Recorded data
++++++++++++++++++++

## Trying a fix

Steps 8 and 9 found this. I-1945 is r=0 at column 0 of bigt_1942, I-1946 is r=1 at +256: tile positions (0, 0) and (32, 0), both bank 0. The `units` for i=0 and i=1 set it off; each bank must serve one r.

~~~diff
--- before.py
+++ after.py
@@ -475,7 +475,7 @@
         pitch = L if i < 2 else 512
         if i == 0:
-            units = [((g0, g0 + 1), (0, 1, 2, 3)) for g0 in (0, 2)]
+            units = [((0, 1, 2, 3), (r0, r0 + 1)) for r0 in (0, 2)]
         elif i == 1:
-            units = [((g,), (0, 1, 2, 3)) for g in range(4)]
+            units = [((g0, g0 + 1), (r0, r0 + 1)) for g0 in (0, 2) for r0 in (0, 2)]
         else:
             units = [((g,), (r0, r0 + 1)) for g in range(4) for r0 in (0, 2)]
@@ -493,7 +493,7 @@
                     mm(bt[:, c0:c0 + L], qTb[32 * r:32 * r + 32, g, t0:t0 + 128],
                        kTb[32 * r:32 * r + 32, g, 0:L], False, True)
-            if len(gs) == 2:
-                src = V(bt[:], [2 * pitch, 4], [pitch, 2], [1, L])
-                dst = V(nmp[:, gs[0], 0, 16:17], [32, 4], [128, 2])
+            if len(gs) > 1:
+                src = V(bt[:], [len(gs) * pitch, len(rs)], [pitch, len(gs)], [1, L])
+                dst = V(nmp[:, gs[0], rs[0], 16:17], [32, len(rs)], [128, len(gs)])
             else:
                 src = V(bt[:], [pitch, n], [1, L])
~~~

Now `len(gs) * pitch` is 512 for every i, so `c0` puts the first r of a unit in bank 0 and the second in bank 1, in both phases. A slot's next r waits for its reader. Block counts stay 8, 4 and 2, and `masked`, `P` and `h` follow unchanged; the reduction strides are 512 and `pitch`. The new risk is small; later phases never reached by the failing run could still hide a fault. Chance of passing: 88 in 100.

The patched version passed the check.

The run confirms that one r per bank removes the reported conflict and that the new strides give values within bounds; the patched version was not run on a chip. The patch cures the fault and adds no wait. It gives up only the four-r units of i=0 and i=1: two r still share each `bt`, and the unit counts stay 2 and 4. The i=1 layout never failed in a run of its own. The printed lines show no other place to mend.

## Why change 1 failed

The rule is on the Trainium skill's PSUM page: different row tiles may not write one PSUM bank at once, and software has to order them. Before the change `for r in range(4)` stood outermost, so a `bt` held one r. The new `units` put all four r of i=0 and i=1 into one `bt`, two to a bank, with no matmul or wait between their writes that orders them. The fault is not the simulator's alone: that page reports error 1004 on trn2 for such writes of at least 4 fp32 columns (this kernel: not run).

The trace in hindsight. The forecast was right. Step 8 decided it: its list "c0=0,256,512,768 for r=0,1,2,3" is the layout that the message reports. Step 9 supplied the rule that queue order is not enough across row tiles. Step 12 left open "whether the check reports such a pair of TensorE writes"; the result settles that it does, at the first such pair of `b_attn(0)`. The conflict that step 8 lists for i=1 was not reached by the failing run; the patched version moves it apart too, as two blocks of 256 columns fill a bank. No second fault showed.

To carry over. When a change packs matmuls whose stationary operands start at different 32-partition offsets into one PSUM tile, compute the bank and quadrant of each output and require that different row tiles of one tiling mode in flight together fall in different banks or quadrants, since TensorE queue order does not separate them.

++++++++++++++++++++

| PROBLEM REQUIREMENTS |
Each of the records should be retyped exactly.

| WRITTEN ANSWER |
## Trying a fix

Steps 8 and 9 found this. I-1945 is r=0 at column 0 of bigt_1942, I-1946 is r=1 at +256: tile positions (0, 0) and (32, 0), both bank 0. The `units` for i=0 and i=1 set it off; each bank must serve one r.

~~~diff
--- before.py
+++ after.py
@@ -475,7 +475,7 @@
         pitch = L if i < 2 else 512
         if i == 0:
-            units = [((g0, g0 + 1), (0, 1, 2, 3)) for g0 in (0, 2)]
+            units = [((0, 1, 2, 3), (r0, r0 + 1)) for r0 in (0, 2)]
         elif i == 1:
-            units = [((g,), (0, 1, 2, 3)) for g in range(4)]
+            units = [((g0, g0 + 1), (r0, r0 + 1)) for g0 in (0, 2) for r0 in (0, 2)]
         else:
             units = [((g,), (r0, r0 + 1)) for g in range(4) for r0 in (0, 2)]
@@ -493,7 +493,7 @@
                     mm(bt[:, c0:c0 + L], qTb[32 * r:32 * r + 32, g, t0:t0 + 128],
                        kTb[32 * r:32 * r + 32, g, 0:L], False, True)
-            if len(gs) == 2:
-                src = V(bt[:], [2 * pitch, 4], [pitch, 2], [1, L])
-                dst = V(nmp[:, gs[0], 0, 16:17], [32, 4], [128, 2])
+            if len(gs) > 1:
+                src = V(bt[:], [len(gs) * pitch, len(rs)], [pitch, len(gs)], [1, L])
+                dst = V(nmp[:, gs[0], rs[0], 16:17], [32, len(rs)], [128, len(gs)])
             else:
                 src = V(bt[:], [pitch, n], [1, L])
~~~

Now `len(gs) * pitch` is 512 for every i, so `c0` puts the first r of a unit in bank 0 and the second in bank 1, in both phases. A slot's next r waits for its reader. Block counts stay 8, 4 and 2, and `masked`, `P` and `h` follow unchanged; the reduction strides are 512 and `pitch`. The new risk is small; later phases never reached by the failing run could still hide a fault. Chance of passing: 88 in 100.

The patched version passed the check.

The run confirms that one r per bank removes the reported conflict and that the new strides give values within bounds; the patched version was not run on a chip. The patch cures the fault and adds no wait. It gives up only the four-r units of i=0 and i=1: two r still share each `bt`, and the unit counts stay 2 and 4. The i=1 layout never failed in a run of its own. The printed lines show no other place to mend.

## Why change 1 failed

The rule is on the Trainium skill's PSUM page: different row tiles may not write one PSUM bank at once, and software has to order them. Before the change `for r in range(4)` stood outermost, so a `bt` held one r. The new `units` put all four r of i=0 and i=1 into one `bt`, two to a bank, with no matmul or wait between their writes that orders them. The fault is not the simulator's alone: that page reports error 1004 on trn2 for such writes of at least 4 fp32 columns (this kernel: not run).

The trace in hindsight. The forecast was right. Step 8 decided it: its list "c0=0,256,512,768 for r=0,1,2,3" is the layout that the message reports. Step 9 supplied the rule that queue order is not enough across row tiles. Step 12 left open "whether the check reports such a pair of TensorE writes"; the result settles that it does, at the first such pair of `b_attn(0)`. The conflict that step 8 lists for i=1 was not reached by the failing run; the patched version moves it apart too, as two blocks of 256 columns fill a bank. No second fault showed.

To carry over. When a change packs matmuls whose stationary operands start at different 32-partition offsets into one PSUM tile, compute the bank and quadrant of each output and require that different row tiles of one tiling mode in flight together fall in different banks or quadrants, since TensorE queue order does not separate them.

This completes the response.